Action item:
Each line of the data below that holds the word "xcount" is to be reported in full.

== Segment start ==

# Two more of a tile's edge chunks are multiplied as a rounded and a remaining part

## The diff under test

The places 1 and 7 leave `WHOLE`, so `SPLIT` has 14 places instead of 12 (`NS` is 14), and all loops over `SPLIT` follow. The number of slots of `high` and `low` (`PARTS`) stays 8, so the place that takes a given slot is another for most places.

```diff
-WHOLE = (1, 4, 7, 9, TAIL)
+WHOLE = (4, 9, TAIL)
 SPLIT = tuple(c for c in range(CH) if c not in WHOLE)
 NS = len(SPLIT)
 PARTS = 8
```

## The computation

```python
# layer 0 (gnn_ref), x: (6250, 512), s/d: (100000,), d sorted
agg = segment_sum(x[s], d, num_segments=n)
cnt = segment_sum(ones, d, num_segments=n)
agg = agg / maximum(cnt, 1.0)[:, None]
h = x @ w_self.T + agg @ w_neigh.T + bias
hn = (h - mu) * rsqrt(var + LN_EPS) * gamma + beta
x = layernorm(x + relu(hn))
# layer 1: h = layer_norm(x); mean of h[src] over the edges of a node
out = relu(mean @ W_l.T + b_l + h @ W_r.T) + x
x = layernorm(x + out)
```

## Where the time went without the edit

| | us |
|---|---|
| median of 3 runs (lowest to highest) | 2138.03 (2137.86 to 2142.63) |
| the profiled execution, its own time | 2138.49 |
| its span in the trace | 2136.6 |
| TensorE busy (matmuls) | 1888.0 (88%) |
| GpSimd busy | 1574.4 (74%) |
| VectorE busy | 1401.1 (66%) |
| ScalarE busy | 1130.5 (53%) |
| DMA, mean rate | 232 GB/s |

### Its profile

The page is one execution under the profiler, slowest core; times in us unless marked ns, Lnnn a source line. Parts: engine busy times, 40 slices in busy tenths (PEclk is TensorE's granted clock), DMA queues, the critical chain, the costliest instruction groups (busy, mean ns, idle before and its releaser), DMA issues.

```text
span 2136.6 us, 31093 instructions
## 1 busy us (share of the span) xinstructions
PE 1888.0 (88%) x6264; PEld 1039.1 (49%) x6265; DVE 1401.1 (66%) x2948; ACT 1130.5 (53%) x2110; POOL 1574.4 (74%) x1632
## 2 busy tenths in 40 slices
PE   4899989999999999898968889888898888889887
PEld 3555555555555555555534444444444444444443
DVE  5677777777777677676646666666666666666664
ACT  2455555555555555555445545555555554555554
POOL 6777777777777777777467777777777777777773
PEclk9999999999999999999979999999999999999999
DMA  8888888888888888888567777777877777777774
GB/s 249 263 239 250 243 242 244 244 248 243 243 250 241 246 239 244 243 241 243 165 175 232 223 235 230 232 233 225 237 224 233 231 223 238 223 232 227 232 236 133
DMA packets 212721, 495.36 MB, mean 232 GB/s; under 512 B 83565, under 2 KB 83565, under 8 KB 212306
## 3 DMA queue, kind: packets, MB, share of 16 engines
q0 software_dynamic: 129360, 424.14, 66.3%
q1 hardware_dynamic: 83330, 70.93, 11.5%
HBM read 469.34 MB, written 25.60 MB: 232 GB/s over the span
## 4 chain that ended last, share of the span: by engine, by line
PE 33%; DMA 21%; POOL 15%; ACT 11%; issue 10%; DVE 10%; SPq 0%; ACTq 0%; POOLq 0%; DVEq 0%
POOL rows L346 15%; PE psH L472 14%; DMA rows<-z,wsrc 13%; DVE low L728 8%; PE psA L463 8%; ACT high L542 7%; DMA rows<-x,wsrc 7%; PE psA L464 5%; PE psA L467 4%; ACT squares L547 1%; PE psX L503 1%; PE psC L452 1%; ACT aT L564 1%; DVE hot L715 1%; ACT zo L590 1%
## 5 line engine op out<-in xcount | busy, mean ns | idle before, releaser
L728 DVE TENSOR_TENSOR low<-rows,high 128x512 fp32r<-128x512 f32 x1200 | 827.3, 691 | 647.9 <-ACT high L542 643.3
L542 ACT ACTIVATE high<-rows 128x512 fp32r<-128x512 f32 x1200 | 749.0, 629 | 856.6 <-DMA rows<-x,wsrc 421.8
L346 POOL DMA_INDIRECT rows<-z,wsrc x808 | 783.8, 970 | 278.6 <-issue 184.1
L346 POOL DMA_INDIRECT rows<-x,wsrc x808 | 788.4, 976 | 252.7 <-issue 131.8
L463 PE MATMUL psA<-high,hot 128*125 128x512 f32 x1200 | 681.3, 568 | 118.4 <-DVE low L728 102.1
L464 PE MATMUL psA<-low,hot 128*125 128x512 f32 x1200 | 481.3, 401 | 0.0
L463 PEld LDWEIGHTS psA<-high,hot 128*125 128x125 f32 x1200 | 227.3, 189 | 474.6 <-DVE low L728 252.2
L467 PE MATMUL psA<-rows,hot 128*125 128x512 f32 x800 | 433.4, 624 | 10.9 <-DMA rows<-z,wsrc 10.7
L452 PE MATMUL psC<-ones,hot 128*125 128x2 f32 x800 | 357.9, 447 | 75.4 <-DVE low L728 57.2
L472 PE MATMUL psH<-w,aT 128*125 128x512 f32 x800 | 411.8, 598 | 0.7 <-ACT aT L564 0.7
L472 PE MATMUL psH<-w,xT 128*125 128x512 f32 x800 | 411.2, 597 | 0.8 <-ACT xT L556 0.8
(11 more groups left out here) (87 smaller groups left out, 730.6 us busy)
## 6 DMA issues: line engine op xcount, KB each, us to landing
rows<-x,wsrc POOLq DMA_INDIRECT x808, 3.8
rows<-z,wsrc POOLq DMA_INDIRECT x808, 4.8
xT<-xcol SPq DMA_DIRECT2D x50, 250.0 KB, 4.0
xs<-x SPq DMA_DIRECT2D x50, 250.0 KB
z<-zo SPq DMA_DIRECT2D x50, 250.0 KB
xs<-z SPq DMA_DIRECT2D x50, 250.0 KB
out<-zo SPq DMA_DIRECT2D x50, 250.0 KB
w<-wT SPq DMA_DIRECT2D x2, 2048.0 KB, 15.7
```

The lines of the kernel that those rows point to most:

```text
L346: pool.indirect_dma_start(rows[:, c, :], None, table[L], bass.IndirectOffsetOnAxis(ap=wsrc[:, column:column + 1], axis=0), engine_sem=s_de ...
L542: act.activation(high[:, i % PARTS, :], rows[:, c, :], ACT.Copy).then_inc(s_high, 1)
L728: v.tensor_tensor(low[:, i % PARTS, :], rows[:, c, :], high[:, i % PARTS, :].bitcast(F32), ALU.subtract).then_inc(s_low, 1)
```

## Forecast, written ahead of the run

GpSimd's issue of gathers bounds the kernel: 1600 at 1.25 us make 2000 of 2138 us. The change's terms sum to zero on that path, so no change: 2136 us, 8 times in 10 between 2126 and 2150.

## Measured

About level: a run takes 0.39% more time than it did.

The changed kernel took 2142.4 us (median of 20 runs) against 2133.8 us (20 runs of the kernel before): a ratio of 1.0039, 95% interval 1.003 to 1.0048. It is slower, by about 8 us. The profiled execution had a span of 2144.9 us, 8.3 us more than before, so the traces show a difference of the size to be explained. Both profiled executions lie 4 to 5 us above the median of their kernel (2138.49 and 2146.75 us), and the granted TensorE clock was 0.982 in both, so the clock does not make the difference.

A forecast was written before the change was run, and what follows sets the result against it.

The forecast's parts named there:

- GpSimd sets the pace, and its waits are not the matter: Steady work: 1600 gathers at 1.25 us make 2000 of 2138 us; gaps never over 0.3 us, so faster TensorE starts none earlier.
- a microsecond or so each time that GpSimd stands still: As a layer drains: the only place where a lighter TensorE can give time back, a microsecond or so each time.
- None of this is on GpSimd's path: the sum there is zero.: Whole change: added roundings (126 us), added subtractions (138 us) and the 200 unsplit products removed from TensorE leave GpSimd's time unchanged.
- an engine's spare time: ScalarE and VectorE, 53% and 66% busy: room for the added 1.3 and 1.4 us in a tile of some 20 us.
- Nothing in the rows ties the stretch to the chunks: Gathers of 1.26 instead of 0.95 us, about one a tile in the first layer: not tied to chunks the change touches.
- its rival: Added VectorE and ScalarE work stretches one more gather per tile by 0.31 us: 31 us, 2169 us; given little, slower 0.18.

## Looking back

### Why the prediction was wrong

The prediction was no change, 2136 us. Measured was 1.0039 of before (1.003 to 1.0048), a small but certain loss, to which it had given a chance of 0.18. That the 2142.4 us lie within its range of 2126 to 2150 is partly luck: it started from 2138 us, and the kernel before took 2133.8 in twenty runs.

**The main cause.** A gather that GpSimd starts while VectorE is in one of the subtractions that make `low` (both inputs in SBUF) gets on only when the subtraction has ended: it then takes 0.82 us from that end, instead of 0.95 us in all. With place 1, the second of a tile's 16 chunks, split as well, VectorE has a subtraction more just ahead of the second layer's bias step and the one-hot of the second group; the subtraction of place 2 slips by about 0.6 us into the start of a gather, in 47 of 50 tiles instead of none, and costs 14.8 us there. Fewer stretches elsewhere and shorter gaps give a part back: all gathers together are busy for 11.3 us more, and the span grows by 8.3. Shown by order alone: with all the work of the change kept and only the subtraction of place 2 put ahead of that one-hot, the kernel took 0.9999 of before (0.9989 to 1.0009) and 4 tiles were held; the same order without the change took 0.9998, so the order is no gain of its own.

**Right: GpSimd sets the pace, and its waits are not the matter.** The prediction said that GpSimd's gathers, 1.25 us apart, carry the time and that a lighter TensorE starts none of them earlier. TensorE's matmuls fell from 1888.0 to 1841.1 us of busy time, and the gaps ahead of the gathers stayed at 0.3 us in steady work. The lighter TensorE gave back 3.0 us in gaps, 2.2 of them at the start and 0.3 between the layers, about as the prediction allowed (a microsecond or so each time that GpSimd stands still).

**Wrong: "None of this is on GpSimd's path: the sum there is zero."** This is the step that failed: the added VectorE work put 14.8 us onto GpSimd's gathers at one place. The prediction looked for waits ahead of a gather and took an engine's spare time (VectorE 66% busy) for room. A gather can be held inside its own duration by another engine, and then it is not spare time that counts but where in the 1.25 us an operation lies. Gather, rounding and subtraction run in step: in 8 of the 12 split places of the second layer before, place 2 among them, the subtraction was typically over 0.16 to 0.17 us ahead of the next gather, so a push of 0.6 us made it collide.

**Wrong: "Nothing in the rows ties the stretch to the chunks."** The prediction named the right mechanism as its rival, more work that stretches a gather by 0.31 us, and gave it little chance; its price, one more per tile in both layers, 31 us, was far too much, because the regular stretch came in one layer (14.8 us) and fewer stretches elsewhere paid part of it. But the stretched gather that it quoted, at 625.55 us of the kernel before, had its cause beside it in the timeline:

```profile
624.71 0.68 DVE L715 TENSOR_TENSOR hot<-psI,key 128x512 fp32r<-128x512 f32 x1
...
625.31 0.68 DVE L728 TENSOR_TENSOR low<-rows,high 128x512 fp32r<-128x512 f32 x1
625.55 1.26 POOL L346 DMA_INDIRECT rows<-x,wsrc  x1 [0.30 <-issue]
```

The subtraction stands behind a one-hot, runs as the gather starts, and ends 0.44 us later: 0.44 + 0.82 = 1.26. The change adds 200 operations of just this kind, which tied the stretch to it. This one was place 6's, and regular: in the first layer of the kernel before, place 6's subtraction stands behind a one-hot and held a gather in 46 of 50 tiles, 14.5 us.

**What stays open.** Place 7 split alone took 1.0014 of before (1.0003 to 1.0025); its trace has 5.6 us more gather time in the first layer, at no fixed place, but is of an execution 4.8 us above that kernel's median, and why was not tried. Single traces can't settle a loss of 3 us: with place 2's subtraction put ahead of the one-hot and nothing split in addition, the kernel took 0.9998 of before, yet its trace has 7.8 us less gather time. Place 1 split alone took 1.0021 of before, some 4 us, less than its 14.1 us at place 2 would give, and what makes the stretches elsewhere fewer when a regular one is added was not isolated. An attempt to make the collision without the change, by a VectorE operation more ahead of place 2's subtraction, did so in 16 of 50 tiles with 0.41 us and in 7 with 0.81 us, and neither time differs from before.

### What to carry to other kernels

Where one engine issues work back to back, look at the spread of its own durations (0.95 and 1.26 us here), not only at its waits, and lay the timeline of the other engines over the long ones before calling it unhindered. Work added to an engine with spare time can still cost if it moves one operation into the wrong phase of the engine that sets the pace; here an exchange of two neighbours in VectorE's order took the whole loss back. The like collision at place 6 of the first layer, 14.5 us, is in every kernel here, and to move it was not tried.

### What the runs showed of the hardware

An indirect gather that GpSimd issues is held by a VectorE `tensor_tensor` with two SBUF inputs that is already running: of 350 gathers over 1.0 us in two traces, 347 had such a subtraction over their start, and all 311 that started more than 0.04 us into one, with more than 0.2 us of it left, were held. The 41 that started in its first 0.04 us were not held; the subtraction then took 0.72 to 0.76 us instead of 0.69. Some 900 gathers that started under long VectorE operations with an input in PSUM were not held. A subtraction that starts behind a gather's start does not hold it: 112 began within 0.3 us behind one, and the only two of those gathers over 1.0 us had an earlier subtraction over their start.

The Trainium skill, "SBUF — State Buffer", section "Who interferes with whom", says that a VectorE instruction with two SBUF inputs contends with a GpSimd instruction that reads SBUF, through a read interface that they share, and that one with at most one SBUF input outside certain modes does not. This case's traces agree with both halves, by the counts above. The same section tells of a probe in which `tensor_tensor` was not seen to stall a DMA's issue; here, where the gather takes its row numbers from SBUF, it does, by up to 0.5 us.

== Segment end ==

Written solution:
## 5 line engine op out<-in xcount | busy, mean ns | idle before, releaser
## 6 DMA issues: line engine op xcount, KB each, us to landing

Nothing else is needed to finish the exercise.